Taurine supplementation significantly improved several MetS-related parameters: lowered SBP and DBP (with dose–response associations), reduced FBG (notably with higher total cumulative dose), and decreased TG (with daily dose response). HDL-C did not significantly change, though trends may still impact atherosclerosis risk. Mechanistically, blood pressure reductions may reflect enhanced nitric oxide availability and hydrogen sulfide production, improving vasodilation. Glycemic improvements likely involve reduced hepatic glucose output, modulation of glucagon, increased UCP1, enhanced insulin clearance via insulin-degrading enzyme, and support of beta-cell function; taurine may also increase adiponectin expression, improving insulin sensitivity. Compared with prior meta-analyses, this review found significant FBG reductions, possibly due to inclusion of more diabetes-focused studies where baseline hyperglycemia magnifies effects. Lipid improvements included reductions in TC and LDL-C, consistent with taurine’s roles in stimulating bile acid synthesis (via CYP7A1), enhancing LDL receptor activity, and facilitating cholesterol clearance. No significant changes in body weight or BMI were found, suggesting lifestyle interventions may have greater impact on weight. Safety analyses showed no increase in adverse events. Overall, findings support taurine as a complementary nutraceutical for mitigating MetS risk factors, with evidence of dose dependence for several outcomes.

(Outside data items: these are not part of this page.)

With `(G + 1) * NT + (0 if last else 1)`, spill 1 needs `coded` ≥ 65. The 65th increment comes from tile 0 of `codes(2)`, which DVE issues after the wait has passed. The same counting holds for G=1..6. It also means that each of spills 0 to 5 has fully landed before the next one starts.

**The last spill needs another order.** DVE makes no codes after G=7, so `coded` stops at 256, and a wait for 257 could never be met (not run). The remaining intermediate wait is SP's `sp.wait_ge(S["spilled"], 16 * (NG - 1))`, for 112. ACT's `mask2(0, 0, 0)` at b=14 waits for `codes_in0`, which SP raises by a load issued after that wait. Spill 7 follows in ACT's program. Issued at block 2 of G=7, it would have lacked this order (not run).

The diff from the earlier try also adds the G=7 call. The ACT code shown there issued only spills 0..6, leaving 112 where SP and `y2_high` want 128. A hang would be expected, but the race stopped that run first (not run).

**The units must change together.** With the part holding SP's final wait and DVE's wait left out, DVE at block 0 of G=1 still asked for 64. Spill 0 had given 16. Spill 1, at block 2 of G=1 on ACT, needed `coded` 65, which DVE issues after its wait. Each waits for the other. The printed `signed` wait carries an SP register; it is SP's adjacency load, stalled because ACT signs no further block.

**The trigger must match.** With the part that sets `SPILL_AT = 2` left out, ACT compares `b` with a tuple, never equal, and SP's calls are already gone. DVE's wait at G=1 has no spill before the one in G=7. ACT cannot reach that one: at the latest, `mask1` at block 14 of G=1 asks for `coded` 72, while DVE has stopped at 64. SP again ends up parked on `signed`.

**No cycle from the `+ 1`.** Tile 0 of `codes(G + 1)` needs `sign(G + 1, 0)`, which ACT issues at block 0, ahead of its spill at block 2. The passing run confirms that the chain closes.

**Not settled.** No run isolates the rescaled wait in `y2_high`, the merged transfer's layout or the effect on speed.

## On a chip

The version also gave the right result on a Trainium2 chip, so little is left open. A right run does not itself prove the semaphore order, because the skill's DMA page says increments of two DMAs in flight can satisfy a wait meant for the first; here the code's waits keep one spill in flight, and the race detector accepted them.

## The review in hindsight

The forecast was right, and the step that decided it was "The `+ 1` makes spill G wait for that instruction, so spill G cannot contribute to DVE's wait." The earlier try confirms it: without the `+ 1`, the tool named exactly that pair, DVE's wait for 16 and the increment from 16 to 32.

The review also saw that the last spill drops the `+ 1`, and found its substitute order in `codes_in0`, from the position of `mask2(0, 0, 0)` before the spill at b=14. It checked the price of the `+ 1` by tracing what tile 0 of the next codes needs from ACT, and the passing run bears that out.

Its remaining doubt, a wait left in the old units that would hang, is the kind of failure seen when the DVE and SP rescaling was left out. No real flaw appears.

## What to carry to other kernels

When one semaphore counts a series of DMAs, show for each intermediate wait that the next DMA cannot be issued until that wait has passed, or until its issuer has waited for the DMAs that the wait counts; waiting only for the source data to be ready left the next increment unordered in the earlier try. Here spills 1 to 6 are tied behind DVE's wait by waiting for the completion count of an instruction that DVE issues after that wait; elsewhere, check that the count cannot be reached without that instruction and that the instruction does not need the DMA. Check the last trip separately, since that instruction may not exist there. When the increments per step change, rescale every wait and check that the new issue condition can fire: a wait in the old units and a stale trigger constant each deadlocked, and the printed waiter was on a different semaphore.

Taurine supplementation favorably affects key MetS risk factors, significantly reducing SBP, DBP, FBG, and TG, and improving TC and LDL-C, with supportive dose–response relationships. While HDL-C and body composition changes were not significant, glycemic markers such as HOMA and fasting insulin improved, and safety was comparable to controls. Future research should determine optimal dosing and treatment duration, include longer follow-up, and enroll MetS-susceptible populations. Addressing variability in dosage, duration, sample size, disease severity, and participant characteristics will strengthen the evidence base and may inform clinical guideline development for taurine as an adjunct in MetS prevention and management.

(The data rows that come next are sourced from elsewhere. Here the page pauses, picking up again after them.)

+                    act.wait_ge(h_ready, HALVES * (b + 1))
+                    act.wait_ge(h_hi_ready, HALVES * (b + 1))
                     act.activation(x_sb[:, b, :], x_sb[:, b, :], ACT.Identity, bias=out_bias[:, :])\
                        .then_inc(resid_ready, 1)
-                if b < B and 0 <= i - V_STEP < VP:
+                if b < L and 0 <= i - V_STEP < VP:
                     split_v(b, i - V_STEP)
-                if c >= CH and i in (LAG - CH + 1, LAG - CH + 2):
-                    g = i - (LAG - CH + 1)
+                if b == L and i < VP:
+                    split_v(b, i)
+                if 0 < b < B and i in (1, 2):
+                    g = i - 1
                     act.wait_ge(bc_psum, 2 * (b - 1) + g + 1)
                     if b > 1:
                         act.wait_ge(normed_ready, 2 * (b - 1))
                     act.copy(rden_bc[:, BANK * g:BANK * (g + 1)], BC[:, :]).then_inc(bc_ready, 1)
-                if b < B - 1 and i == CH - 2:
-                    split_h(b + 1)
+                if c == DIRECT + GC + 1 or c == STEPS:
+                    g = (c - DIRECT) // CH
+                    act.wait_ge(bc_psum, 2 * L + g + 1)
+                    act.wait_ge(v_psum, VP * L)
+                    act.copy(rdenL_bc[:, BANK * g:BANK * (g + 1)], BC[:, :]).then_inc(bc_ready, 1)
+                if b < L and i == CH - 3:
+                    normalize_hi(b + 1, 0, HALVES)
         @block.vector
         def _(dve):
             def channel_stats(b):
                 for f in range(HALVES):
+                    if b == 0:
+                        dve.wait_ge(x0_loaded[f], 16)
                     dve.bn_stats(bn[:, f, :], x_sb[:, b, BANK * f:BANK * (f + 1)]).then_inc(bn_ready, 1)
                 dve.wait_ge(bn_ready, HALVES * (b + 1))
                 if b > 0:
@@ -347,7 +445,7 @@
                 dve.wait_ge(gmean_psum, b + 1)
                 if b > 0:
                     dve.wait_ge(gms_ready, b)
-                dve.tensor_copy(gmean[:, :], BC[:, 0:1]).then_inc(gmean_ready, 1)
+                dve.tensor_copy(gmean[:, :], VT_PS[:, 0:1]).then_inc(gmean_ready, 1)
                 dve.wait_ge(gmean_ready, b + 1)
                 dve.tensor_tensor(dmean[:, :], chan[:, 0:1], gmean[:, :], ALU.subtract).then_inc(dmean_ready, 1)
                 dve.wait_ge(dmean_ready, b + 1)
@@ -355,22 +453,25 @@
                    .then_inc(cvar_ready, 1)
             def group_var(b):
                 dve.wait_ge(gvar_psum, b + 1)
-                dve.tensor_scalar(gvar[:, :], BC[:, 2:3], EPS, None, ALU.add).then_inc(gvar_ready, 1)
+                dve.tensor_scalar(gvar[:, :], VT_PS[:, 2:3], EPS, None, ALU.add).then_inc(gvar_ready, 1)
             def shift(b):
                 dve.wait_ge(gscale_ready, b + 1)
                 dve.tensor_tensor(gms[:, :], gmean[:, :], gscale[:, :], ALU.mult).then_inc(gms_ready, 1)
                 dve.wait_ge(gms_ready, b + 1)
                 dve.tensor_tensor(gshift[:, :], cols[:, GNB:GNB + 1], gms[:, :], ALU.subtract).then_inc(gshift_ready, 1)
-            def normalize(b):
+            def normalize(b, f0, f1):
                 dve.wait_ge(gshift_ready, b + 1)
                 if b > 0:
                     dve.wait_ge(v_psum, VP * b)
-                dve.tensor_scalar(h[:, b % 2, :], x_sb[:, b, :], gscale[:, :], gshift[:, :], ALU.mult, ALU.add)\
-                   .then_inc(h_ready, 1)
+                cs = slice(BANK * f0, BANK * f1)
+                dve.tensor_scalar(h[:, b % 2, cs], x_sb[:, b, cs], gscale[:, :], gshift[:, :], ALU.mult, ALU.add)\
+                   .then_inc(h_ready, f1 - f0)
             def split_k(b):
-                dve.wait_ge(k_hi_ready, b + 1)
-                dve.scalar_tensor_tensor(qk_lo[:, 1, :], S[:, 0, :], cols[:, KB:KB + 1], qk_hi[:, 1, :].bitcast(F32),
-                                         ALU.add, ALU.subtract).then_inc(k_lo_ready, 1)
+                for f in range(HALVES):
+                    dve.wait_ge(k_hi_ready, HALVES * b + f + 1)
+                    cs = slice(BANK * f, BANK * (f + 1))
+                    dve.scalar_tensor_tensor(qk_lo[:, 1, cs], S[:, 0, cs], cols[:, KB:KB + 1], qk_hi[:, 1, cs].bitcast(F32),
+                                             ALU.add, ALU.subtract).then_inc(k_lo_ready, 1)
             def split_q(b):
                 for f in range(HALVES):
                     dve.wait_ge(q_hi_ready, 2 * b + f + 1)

- High heterogeneity for some outcomes due to varied populations (e.g., diabetes, obesity, cardiovascular disease, healthy participants) and protocols (dietary/exercise differences), potentially attenuating true effects. - Short intervention durations in most trials (often ≤2 months; few up to 1 year), limiting assessment of long-term efficacy and HbA1c changes. - Potential confounding from concurrent medications affecting lipid profiles (e.g., ACE inhibitors, diuretics, vasodilators) in cardiovascular populations. - Lack of direct waist circumference data; BMI used as a surrogate. - Variability in taurine dosage and total cumulative dose across studies; differing baseline risk levels may influence responsiveness. - Some studies lacked allocation concealment details, introducing some risk of bias. - Limited evidence in non-diabetic populations for HbA1c outcomes.